**PROBLEM REQUIREMENTS**
From the listing below, copy each line that holds "einsum".

**INFORMATION PROVIDED**
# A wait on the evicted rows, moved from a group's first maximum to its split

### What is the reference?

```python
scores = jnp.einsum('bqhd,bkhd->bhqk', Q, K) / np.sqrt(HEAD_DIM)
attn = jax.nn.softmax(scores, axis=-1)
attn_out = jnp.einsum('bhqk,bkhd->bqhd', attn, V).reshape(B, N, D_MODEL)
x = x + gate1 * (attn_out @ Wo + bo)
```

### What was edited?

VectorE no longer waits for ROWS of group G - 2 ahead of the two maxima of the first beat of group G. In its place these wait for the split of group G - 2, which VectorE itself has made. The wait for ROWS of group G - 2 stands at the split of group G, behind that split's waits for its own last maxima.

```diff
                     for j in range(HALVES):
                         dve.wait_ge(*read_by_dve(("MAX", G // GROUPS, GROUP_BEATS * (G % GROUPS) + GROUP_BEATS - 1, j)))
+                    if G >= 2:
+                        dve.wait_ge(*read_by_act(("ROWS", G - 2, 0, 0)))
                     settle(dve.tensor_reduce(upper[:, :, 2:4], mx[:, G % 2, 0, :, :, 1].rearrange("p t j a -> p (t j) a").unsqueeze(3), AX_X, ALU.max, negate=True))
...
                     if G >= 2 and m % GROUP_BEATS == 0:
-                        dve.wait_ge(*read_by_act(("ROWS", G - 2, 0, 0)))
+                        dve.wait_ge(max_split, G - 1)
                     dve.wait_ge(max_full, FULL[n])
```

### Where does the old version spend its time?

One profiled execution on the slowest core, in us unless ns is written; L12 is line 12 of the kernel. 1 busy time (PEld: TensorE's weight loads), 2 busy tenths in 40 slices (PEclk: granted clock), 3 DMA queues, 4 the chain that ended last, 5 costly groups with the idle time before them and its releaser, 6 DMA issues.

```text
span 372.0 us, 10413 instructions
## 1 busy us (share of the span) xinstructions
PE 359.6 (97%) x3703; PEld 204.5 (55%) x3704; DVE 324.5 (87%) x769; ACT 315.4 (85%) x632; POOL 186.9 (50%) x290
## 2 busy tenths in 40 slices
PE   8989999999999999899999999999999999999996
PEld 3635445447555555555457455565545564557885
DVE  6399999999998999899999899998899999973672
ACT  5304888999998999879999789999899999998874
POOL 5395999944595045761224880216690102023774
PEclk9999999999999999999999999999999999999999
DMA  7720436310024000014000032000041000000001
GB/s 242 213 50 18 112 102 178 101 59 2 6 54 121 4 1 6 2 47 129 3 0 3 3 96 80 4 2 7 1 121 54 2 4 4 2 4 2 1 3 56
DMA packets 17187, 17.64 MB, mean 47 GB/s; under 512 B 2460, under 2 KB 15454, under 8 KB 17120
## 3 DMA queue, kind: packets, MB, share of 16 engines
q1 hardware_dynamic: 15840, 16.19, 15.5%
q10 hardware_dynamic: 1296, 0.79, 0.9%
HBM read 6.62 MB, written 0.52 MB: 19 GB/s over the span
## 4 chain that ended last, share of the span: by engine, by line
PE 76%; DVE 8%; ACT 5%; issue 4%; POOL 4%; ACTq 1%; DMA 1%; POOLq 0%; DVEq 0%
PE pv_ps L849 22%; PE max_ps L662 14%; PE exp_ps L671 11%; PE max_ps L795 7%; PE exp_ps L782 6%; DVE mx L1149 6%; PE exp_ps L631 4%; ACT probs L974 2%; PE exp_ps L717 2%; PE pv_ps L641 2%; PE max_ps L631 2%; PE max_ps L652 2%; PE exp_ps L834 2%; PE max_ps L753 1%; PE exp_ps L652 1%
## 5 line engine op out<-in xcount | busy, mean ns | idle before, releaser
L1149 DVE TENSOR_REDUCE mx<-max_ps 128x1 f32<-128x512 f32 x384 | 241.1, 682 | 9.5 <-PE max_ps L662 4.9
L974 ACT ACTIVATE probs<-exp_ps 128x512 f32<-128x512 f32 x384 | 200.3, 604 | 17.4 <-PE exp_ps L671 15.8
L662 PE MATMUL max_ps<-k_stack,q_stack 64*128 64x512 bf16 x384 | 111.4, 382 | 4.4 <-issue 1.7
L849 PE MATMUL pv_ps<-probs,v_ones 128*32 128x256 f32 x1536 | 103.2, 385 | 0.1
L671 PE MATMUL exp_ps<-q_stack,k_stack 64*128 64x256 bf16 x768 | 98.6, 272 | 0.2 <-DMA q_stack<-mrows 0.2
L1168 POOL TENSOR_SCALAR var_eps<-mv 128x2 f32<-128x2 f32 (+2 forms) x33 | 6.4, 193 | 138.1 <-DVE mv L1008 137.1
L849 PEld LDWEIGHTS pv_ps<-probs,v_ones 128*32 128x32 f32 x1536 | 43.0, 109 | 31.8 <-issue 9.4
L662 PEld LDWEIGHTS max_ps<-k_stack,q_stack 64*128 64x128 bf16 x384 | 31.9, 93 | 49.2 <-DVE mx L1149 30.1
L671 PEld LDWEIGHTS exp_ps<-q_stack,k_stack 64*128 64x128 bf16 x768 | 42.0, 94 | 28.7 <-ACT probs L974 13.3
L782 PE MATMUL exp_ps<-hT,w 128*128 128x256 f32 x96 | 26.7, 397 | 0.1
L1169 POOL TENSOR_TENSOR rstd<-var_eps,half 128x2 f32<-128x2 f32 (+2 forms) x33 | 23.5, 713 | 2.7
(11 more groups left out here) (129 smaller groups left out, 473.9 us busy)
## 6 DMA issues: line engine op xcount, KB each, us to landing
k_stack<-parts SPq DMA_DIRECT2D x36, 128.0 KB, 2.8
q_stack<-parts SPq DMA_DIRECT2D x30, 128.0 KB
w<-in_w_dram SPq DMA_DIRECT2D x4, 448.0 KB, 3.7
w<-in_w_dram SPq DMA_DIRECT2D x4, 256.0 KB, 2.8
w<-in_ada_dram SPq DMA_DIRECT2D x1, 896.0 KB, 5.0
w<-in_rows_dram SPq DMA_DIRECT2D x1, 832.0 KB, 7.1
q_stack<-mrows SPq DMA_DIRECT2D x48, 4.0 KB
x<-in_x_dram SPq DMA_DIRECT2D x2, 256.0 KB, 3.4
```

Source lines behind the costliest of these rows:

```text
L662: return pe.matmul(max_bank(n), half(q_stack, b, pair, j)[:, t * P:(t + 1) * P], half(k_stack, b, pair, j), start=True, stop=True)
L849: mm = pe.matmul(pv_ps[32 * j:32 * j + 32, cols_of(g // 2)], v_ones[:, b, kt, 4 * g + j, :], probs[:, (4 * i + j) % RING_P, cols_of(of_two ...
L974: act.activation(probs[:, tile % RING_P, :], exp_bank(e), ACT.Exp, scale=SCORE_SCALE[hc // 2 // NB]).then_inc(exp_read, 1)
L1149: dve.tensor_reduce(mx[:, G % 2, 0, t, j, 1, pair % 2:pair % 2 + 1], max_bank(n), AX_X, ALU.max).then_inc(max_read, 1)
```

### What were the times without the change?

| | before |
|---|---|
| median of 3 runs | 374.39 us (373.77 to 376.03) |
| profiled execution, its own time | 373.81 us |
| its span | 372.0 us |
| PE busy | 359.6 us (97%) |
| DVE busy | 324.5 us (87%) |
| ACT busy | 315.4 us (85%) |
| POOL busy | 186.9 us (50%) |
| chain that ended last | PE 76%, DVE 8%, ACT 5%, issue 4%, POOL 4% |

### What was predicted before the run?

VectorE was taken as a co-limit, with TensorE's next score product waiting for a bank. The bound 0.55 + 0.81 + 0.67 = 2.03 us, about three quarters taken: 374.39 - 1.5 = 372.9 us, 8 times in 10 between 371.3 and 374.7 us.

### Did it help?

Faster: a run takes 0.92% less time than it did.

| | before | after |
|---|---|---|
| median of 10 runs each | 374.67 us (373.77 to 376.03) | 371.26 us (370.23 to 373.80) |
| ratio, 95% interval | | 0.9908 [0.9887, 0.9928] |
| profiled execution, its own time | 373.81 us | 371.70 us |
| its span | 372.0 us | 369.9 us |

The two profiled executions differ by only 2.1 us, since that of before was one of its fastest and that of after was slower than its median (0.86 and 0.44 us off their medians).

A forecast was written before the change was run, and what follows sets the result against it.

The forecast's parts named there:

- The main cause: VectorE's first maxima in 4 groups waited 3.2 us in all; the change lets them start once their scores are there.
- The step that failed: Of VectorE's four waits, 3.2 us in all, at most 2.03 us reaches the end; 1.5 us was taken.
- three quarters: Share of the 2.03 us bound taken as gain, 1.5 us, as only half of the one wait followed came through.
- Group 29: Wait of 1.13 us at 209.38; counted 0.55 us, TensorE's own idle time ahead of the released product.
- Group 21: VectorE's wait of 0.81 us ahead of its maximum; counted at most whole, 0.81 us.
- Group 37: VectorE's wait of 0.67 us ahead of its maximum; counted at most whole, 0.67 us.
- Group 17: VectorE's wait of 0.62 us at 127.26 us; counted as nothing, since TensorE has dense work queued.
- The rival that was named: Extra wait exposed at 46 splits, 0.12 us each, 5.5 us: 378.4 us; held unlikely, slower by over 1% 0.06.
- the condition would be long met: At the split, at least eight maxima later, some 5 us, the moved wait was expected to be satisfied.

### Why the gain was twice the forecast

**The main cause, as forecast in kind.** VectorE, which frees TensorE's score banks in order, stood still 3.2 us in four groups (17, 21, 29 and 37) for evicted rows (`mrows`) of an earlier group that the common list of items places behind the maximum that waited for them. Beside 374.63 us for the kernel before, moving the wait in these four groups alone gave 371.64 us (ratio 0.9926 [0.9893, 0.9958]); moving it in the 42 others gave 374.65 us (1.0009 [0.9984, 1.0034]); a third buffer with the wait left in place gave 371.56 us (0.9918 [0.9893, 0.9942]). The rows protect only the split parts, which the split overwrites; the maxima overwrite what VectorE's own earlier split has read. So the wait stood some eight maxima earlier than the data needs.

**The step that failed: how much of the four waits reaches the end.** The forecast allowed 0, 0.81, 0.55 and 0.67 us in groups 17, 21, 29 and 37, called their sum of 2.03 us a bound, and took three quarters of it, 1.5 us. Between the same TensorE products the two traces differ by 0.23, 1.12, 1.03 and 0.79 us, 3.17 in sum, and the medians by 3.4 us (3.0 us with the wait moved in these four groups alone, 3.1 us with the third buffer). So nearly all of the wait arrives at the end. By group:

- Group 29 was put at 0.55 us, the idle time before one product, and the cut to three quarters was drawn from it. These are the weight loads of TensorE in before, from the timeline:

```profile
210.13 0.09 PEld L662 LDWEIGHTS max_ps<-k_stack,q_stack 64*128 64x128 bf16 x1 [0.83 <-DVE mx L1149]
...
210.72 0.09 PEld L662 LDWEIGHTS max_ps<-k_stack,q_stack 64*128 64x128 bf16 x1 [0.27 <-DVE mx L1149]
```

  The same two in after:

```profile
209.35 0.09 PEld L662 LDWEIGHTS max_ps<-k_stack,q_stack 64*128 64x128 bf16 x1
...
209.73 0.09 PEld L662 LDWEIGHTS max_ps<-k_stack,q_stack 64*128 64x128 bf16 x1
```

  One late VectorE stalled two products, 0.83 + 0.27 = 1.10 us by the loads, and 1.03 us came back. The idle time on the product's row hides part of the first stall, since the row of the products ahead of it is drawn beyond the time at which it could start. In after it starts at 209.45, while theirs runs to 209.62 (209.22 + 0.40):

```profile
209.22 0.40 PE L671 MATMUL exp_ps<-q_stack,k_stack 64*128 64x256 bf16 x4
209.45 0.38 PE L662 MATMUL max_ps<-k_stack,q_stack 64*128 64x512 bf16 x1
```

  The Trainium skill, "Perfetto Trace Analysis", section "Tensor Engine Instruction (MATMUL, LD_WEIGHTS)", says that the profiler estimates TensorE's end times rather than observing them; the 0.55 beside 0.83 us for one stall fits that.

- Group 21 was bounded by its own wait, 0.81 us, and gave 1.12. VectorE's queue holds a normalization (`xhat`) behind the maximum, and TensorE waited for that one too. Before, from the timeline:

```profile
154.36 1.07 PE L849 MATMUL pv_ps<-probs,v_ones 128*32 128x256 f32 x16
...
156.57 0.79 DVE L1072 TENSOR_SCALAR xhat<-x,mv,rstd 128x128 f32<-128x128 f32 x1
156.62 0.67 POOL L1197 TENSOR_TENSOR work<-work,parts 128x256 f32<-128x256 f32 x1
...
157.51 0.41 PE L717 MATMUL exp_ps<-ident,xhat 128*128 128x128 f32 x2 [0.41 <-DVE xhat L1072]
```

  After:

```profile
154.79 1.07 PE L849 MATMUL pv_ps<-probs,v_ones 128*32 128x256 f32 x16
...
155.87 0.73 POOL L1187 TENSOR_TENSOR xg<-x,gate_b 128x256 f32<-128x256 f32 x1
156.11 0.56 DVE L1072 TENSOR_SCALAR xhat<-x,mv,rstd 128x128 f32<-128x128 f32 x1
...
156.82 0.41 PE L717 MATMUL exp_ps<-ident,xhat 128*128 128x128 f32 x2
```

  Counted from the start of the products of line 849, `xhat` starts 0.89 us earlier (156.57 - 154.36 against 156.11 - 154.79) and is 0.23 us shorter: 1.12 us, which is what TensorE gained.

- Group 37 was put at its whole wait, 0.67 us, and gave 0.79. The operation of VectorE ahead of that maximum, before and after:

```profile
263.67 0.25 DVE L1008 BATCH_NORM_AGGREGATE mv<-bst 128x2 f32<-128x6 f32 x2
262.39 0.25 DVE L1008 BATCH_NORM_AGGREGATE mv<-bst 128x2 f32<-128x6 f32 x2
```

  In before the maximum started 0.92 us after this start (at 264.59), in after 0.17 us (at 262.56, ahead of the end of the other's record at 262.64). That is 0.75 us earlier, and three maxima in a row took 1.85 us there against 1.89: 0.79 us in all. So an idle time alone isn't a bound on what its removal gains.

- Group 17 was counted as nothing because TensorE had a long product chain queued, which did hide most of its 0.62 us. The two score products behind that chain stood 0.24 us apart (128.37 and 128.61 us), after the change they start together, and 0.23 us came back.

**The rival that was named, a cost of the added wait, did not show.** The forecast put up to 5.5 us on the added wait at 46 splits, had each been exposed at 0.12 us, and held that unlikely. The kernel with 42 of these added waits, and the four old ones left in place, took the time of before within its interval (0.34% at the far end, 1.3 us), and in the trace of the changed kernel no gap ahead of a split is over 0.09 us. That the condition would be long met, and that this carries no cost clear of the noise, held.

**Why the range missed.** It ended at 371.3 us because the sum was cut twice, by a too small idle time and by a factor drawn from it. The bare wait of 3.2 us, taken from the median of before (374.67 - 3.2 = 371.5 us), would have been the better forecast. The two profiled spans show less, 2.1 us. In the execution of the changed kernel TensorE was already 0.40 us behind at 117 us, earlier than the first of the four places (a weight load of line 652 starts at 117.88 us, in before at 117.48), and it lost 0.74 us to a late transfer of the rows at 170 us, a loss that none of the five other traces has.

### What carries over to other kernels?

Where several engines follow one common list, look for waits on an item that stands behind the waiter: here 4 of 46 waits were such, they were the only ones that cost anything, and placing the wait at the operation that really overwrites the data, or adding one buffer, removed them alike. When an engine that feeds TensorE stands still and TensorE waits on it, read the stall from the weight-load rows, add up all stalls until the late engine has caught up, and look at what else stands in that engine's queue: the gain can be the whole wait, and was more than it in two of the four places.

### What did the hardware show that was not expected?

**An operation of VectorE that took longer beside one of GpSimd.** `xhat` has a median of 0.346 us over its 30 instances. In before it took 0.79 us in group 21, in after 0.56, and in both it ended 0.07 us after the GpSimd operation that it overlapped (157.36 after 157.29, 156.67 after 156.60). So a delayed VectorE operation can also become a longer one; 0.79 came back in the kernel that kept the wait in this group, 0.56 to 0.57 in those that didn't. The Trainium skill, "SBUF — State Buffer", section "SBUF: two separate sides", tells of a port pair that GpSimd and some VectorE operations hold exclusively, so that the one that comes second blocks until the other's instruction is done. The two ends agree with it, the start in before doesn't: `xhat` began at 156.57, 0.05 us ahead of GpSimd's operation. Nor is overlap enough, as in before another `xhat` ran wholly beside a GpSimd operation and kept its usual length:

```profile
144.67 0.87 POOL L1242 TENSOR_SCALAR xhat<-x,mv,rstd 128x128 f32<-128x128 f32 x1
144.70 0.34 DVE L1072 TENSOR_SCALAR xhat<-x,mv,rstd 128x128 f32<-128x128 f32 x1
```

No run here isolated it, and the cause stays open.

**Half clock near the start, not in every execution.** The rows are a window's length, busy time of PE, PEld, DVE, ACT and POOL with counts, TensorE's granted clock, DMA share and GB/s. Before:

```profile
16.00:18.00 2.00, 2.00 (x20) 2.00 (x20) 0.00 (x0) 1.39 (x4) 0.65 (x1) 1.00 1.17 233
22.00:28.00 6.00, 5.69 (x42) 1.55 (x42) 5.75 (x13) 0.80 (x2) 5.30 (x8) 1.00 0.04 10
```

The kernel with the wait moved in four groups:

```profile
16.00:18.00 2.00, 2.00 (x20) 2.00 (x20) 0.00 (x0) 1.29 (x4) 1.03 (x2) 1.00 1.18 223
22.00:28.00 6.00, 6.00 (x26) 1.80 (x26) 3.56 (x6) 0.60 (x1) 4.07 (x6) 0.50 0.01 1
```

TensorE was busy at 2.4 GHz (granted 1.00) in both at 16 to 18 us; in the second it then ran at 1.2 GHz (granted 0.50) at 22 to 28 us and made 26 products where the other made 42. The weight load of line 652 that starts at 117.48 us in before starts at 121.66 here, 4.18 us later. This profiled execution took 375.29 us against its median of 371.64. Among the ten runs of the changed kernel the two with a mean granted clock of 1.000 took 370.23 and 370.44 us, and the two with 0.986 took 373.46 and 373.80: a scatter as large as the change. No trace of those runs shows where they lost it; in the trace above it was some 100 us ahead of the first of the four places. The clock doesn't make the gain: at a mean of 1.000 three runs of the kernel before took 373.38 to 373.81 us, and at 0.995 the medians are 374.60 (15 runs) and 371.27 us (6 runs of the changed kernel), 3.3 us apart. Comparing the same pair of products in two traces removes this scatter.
* * *
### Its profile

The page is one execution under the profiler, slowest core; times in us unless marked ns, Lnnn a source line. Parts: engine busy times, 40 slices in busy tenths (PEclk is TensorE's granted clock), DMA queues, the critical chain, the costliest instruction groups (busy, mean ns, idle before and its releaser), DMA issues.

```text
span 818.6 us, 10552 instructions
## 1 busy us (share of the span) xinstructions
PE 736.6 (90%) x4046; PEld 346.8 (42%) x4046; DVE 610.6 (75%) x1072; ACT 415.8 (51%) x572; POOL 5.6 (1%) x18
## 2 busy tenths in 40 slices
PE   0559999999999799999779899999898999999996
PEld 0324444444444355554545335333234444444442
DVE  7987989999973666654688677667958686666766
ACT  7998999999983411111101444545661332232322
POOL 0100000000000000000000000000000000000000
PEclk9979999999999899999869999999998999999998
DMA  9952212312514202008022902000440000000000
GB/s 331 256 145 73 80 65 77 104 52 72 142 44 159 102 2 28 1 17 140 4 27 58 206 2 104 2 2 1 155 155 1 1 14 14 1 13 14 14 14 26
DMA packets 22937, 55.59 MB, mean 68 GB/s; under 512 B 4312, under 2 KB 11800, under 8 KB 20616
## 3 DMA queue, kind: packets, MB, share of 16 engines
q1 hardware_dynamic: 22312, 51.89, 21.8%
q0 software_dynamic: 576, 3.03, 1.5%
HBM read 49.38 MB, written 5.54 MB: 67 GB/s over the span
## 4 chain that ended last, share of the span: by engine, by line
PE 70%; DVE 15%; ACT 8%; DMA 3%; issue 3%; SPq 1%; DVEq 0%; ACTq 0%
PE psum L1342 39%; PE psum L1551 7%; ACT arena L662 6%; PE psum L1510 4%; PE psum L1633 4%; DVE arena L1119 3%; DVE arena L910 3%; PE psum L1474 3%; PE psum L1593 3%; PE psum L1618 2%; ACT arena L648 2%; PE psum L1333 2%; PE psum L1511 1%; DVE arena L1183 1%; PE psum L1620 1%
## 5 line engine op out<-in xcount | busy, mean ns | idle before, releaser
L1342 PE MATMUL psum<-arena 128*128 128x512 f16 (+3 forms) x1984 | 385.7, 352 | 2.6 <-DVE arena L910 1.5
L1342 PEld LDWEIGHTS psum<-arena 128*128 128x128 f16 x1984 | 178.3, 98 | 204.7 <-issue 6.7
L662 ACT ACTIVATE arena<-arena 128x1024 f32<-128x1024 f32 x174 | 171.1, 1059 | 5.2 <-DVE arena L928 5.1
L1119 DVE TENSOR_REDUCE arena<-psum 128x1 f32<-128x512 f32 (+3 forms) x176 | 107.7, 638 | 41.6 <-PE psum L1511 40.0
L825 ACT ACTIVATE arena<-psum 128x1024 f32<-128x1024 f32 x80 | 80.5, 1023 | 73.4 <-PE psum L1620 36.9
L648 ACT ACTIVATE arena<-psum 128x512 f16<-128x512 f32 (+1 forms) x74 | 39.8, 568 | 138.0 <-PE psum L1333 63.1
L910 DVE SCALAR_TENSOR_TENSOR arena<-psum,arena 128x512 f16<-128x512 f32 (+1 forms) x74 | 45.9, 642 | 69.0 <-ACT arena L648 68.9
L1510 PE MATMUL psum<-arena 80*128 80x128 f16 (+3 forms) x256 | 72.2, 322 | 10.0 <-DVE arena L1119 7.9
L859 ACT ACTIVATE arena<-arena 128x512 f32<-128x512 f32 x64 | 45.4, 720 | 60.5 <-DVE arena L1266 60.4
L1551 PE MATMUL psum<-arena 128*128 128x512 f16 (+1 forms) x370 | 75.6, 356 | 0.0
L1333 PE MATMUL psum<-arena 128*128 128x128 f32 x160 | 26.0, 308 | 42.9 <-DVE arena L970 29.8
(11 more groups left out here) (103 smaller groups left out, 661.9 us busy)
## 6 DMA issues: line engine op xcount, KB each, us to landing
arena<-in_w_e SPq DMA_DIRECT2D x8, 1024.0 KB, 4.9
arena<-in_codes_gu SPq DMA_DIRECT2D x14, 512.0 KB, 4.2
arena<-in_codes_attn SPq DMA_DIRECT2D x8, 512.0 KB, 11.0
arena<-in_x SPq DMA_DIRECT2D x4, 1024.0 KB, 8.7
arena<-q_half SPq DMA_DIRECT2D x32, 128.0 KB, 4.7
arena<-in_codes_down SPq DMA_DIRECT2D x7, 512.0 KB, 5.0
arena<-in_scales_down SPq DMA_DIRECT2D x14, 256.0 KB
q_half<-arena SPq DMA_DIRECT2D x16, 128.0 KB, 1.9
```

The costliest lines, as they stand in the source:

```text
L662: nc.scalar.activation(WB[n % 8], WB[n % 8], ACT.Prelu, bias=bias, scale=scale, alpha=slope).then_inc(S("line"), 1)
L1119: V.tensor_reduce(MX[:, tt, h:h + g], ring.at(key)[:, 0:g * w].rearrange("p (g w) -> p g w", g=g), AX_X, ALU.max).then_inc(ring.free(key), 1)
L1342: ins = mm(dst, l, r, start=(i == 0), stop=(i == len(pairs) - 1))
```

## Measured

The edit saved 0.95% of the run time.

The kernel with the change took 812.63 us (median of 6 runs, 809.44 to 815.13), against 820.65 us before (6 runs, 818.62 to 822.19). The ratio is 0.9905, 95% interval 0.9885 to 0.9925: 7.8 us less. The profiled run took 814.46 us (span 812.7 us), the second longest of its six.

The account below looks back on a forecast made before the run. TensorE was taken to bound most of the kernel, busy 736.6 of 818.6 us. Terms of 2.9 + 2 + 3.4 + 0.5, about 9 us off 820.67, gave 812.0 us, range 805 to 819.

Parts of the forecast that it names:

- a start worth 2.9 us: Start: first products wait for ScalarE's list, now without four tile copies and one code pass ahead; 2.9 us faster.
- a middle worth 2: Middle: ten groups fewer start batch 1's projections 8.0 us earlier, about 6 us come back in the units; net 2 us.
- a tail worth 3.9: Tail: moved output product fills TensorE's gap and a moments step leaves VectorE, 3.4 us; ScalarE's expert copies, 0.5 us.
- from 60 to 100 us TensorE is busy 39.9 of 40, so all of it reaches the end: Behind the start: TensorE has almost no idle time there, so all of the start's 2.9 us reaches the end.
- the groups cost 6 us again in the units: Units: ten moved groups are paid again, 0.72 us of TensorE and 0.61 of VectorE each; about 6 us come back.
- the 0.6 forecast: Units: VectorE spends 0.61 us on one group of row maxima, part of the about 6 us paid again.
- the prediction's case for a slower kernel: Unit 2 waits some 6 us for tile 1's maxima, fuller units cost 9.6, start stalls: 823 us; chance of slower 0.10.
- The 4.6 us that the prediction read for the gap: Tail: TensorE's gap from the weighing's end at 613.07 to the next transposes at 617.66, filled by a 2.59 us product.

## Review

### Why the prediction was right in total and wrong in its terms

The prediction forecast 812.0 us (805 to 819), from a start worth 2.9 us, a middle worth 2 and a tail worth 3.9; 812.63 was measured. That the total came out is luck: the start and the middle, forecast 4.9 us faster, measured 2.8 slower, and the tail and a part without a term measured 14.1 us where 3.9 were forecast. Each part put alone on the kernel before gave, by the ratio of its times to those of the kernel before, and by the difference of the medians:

**SOLUTION**
scores = jnp.einsum('bqhd,bkhd->bhqk', Q, K) / np.sqrt(HEAD_DIM)
attn_out = jnp.einsum('bhqk,bkhd->bqhd', attn, V).reshape(B, N, D_MODEL)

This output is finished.